# The task:
Exact reproduction required: the lines below from the line with "- MT becomes" to the line with "- ffn1_in: the", both ends included, and no others.

=== Exercise input ===

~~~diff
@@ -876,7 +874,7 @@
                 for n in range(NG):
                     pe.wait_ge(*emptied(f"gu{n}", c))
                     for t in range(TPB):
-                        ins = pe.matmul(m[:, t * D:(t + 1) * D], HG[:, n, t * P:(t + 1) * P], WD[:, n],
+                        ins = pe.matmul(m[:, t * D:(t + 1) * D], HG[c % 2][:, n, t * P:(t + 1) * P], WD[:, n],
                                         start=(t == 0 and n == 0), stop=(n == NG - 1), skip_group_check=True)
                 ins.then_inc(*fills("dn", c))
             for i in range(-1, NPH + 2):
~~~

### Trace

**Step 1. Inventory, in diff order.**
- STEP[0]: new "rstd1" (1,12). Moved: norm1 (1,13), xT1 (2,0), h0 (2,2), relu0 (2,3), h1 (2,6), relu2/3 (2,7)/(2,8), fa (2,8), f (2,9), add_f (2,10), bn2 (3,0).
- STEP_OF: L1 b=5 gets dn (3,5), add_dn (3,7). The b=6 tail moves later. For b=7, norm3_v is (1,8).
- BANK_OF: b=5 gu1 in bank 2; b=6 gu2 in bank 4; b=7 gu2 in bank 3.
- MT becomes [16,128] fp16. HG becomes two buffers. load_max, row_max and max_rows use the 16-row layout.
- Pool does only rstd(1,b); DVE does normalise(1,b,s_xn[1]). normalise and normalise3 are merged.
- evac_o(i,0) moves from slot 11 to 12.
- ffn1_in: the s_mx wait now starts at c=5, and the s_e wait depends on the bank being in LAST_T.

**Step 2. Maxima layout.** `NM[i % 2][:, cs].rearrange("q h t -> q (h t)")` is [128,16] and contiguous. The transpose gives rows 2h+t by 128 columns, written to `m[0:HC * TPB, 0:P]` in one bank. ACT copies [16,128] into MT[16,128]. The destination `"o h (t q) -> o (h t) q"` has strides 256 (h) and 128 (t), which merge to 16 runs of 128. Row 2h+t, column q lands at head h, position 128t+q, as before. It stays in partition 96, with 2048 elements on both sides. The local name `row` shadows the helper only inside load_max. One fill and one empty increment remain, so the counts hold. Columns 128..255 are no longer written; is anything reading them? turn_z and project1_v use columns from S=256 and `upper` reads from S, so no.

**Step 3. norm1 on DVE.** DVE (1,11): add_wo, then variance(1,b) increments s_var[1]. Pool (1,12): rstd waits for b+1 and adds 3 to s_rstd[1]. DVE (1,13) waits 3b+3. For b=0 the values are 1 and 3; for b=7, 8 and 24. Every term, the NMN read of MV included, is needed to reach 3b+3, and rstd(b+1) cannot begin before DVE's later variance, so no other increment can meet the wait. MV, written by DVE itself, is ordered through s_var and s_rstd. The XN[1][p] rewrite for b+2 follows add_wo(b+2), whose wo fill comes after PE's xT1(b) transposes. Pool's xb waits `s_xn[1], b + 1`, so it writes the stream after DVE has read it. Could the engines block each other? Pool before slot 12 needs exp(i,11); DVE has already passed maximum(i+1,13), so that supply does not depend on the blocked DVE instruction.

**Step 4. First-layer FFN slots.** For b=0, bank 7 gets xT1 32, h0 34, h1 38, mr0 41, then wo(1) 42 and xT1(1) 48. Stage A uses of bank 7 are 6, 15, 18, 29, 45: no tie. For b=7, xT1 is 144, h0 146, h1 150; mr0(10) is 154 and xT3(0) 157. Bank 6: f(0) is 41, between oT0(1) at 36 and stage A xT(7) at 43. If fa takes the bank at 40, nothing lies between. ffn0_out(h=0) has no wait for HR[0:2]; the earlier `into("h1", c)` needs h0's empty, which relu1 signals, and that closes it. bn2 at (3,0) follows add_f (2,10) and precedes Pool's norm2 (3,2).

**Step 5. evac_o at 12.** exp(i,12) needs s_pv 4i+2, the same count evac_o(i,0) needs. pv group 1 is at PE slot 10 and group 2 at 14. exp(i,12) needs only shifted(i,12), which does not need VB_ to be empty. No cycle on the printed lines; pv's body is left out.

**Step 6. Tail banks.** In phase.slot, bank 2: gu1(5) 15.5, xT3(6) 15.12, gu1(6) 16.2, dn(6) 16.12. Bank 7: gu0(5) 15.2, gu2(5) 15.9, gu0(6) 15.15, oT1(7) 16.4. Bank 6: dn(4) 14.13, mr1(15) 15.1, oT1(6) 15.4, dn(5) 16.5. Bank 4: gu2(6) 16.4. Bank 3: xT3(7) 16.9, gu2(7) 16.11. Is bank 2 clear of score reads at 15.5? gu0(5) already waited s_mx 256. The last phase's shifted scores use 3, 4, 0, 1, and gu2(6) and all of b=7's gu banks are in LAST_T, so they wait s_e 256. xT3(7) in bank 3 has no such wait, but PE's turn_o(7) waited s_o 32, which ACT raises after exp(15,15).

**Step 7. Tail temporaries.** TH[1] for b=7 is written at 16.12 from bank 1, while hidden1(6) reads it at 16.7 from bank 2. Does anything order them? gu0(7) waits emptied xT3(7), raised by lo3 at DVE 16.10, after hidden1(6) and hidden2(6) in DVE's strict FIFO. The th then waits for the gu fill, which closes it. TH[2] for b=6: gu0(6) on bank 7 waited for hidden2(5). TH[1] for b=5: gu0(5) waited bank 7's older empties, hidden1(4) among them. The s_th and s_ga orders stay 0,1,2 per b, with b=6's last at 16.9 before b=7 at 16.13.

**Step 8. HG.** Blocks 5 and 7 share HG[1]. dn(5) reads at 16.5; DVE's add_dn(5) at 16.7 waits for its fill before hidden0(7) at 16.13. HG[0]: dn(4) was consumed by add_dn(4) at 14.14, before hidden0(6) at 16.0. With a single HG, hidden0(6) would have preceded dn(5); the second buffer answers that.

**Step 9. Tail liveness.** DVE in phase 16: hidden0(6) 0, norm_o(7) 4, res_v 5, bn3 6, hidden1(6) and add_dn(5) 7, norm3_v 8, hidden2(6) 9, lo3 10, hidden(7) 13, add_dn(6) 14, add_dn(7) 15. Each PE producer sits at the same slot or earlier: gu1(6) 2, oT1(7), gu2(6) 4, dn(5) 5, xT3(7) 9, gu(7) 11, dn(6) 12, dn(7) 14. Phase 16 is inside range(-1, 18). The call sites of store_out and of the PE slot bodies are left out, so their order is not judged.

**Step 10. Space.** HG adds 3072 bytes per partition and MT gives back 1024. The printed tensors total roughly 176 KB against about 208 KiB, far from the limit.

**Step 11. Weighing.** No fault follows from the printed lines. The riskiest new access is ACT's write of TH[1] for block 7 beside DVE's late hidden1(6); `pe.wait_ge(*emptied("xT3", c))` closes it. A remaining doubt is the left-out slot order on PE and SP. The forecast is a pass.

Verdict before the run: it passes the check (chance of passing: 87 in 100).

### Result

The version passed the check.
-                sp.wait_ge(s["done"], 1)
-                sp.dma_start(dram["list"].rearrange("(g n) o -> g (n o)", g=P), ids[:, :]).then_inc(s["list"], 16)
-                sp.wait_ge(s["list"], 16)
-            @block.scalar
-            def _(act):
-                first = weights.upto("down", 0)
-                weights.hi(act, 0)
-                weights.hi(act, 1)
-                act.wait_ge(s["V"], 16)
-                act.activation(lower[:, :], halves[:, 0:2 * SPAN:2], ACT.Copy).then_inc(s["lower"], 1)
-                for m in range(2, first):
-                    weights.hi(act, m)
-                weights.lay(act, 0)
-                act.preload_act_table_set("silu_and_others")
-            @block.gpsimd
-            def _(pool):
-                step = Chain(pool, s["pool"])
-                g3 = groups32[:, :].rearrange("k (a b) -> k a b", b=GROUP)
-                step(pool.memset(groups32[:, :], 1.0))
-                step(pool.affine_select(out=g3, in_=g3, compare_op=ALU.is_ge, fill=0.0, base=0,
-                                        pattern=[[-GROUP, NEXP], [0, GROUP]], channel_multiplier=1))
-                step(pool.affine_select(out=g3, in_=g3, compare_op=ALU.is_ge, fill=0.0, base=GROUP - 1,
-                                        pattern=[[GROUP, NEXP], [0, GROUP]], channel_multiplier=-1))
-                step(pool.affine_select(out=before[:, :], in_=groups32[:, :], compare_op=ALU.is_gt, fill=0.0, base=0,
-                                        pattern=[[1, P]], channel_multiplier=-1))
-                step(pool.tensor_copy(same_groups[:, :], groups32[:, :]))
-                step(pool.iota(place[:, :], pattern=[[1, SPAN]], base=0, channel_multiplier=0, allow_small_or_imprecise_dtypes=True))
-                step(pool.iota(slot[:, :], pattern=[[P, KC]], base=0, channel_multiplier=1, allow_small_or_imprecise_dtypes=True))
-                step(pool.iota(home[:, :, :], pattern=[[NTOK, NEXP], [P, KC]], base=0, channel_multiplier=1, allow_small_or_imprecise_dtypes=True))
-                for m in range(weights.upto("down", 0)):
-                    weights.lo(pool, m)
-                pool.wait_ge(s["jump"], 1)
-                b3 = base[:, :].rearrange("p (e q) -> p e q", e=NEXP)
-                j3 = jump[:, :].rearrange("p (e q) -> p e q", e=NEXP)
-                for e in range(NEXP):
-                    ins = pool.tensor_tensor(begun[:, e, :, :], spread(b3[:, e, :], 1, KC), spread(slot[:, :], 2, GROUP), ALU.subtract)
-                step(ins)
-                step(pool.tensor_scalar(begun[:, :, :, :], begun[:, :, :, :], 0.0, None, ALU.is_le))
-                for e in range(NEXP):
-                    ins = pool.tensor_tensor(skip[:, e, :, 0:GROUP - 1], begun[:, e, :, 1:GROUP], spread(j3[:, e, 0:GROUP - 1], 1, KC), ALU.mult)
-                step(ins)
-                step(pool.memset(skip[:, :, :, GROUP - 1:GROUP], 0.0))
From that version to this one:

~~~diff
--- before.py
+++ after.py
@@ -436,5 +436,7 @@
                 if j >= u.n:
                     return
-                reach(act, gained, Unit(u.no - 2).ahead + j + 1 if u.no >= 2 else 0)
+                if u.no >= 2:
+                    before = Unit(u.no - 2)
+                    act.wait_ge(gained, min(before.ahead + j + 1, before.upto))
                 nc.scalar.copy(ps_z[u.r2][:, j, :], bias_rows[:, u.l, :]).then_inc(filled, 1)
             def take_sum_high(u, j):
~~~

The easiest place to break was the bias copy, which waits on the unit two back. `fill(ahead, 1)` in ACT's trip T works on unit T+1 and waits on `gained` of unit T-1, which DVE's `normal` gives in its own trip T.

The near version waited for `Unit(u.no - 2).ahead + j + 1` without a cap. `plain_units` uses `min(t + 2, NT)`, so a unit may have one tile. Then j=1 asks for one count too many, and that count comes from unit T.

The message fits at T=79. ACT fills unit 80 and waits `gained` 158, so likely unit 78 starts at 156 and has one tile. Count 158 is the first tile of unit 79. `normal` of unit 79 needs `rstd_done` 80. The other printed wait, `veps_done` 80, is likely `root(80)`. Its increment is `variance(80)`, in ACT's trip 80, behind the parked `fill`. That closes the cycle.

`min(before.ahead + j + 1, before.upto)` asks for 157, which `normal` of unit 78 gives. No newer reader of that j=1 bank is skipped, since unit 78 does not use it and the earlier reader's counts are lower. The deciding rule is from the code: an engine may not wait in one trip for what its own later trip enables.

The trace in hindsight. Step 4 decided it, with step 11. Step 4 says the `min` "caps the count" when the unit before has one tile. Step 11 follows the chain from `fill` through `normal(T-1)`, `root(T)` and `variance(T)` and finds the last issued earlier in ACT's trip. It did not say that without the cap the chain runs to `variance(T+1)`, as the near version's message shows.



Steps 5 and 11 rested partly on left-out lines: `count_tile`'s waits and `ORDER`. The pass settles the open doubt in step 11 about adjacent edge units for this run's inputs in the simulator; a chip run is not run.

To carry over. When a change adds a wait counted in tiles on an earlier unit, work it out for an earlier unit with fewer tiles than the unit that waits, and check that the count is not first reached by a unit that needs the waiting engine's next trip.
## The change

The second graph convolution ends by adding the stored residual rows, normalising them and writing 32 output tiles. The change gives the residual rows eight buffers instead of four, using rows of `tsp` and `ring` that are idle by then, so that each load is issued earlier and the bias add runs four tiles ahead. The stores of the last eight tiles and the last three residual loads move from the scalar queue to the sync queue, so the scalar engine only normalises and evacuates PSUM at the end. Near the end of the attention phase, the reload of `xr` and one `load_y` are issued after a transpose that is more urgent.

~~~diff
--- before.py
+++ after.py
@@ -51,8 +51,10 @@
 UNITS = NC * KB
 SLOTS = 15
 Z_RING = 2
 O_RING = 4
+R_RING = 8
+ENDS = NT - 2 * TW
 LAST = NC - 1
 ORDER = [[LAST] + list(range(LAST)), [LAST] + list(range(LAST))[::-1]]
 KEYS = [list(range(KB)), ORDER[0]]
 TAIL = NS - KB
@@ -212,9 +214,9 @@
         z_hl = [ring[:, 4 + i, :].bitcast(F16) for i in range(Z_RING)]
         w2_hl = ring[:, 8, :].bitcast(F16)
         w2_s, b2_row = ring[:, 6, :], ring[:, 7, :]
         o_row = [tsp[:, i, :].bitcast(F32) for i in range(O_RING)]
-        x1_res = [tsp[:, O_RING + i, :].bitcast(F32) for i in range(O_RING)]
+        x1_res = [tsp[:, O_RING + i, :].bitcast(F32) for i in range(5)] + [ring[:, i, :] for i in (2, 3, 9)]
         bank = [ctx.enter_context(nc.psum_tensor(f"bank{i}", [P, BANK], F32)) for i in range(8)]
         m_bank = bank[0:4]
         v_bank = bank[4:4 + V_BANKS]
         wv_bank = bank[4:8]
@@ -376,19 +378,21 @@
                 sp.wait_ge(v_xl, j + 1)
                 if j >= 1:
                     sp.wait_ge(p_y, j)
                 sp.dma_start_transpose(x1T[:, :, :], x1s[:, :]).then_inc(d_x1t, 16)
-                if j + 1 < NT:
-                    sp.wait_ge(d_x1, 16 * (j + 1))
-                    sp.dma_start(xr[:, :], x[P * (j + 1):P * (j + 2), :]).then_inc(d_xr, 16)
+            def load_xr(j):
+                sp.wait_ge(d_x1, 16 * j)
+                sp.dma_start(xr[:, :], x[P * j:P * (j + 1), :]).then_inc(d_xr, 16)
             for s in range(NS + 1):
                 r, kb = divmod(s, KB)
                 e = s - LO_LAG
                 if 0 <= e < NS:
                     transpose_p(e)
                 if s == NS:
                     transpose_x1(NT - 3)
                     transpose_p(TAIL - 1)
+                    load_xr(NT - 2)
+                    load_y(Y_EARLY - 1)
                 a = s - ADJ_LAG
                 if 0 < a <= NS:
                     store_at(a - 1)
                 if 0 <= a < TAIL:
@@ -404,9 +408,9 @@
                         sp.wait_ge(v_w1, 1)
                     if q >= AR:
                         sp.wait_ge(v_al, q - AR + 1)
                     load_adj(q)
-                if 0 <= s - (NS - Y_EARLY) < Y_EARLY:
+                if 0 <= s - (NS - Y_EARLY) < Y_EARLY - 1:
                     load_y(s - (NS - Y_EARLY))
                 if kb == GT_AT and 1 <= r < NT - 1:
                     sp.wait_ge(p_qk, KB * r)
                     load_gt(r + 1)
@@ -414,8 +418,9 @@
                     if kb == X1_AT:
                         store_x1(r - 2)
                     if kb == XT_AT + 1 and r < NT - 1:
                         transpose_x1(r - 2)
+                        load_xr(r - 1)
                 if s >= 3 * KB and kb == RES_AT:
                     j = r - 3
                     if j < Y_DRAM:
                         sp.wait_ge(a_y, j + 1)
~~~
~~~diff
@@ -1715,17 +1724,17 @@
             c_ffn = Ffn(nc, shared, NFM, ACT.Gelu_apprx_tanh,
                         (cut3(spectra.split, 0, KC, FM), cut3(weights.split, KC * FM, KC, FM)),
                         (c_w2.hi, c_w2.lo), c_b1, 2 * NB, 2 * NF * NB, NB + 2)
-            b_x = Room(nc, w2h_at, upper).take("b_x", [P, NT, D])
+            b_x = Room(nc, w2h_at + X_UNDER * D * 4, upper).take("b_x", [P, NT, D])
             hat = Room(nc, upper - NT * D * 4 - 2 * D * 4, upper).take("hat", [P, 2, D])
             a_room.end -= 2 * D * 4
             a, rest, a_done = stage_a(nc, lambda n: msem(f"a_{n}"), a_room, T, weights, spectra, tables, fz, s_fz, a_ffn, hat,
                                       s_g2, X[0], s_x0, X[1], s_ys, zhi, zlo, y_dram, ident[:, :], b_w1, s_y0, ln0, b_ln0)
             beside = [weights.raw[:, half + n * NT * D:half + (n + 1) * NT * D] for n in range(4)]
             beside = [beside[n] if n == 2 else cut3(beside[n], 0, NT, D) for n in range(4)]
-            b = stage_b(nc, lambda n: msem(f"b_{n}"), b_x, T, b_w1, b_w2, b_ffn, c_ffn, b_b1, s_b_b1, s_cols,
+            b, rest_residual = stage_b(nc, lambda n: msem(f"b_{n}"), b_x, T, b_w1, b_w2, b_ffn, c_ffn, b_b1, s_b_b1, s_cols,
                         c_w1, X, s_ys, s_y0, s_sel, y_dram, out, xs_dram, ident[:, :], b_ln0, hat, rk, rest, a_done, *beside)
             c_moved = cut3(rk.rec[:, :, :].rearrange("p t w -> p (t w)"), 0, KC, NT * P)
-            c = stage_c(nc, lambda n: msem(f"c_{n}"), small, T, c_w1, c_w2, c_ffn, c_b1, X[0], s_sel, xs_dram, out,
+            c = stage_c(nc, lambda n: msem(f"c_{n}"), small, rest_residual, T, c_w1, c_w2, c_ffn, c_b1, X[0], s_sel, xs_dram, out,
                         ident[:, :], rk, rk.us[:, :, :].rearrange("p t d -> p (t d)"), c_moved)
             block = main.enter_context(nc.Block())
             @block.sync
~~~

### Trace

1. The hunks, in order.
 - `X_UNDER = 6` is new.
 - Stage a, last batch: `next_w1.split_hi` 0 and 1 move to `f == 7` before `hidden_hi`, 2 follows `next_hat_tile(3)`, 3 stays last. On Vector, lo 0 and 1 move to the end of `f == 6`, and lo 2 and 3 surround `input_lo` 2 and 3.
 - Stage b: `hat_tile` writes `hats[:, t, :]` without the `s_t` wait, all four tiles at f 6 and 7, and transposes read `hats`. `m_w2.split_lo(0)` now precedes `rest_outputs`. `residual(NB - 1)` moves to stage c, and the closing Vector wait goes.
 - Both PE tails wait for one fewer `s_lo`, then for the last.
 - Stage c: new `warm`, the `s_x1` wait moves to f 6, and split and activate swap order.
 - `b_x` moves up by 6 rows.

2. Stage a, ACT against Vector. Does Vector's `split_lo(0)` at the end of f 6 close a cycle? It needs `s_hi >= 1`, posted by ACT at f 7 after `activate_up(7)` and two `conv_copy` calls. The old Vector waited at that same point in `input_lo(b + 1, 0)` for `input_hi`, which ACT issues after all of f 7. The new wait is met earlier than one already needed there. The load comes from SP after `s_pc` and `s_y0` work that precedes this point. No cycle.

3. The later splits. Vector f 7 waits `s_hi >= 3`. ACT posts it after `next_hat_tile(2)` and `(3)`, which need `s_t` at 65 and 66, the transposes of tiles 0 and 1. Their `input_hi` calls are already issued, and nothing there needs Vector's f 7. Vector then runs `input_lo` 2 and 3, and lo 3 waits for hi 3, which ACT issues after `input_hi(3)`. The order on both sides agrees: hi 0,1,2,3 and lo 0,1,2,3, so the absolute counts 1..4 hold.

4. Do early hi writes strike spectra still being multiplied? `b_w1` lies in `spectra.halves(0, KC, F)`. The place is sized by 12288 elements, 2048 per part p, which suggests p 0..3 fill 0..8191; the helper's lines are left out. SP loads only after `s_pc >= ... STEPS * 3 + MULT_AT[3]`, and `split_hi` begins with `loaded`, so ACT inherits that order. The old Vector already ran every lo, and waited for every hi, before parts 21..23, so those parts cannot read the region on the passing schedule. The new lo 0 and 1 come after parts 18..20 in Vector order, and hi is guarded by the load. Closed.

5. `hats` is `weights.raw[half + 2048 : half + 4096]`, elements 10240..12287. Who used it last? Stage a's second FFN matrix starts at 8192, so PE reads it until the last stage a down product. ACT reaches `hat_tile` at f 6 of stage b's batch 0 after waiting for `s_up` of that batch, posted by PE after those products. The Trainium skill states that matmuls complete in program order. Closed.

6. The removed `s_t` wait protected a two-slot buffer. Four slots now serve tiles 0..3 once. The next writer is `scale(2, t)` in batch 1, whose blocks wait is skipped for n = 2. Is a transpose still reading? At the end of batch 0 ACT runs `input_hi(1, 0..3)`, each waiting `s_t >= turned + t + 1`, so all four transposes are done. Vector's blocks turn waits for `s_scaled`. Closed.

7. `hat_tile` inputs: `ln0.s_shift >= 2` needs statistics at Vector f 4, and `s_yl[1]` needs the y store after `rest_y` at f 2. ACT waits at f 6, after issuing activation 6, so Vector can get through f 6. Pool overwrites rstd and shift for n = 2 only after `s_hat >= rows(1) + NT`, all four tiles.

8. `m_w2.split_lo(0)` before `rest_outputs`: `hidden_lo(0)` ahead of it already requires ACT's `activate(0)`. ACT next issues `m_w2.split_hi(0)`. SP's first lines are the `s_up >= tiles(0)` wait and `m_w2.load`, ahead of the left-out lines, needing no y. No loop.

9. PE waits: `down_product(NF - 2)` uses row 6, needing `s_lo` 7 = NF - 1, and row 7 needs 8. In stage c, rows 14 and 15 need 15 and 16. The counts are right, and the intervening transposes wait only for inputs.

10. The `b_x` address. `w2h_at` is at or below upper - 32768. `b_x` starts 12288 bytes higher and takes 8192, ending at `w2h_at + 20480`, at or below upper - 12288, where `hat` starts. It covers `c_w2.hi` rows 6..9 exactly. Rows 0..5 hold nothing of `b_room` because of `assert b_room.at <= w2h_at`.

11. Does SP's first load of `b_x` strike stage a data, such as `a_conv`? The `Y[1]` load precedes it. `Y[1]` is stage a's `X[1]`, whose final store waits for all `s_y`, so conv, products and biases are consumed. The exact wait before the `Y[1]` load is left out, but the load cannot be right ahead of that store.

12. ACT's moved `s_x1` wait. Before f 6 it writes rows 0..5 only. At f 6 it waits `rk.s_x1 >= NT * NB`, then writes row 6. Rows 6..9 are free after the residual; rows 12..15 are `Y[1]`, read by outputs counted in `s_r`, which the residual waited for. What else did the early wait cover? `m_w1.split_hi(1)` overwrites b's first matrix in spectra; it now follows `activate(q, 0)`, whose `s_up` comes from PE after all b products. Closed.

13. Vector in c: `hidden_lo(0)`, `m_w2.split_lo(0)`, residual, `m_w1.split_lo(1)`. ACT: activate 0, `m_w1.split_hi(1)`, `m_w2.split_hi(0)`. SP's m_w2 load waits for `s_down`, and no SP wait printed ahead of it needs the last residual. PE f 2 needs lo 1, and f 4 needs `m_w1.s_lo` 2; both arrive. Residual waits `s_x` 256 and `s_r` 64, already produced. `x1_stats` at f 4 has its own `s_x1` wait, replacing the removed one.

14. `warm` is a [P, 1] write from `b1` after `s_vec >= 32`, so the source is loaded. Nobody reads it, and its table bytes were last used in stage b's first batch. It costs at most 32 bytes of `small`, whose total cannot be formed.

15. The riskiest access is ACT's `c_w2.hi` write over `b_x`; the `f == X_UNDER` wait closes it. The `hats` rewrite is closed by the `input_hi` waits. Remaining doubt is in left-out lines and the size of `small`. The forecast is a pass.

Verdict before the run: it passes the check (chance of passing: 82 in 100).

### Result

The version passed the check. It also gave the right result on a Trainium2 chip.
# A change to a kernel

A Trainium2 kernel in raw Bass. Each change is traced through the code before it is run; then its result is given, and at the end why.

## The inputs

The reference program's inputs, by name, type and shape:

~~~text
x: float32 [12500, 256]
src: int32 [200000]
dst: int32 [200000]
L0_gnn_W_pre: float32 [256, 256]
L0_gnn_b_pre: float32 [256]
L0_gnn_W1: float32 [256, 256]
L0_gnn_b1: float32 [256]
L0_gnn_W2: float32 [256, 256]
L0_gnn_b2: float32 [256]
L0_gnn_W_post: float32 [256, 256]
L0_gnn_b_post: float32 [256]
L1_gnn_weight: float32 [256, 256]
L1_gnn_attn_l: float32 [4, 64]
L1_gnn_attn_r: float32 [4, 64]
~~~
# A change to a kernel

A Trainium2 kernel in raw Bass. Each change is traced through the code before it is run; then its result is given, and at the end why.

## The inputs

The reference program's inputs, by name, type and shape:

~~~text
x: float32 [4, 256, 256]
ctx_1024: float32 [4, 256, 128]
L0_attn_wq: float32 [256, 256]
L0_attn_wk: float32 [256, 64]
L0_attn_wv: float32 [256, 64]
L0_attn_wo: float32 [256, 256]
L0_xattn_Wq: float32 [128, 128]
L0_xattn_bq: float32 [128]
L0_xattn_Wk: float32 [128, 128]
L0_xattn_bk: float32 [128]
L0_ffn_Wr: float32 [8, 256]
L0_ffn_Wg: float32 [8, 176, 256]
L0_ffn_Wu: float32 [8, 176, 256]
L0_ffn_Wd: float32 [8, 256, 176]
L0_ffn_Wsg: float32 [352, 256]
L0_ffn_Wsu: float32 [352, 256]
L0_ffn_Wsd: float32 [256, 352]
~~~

===

# Answer area:
- MT becomes [16,128] fp16. HG becomes two buffers. load_max, row_max and max_rows use the 16-row layout.
- Pool does only rstd(1,b); DVE does normalise(1,b,s_xn[1]). normalise and normalise3 are merged.
- evac_o(i,0) moves from slot 11 to 12.
- ffn1_in: the s_mx wait now starts at c=5, and the s_e wait depends on the bank being in LAST_T.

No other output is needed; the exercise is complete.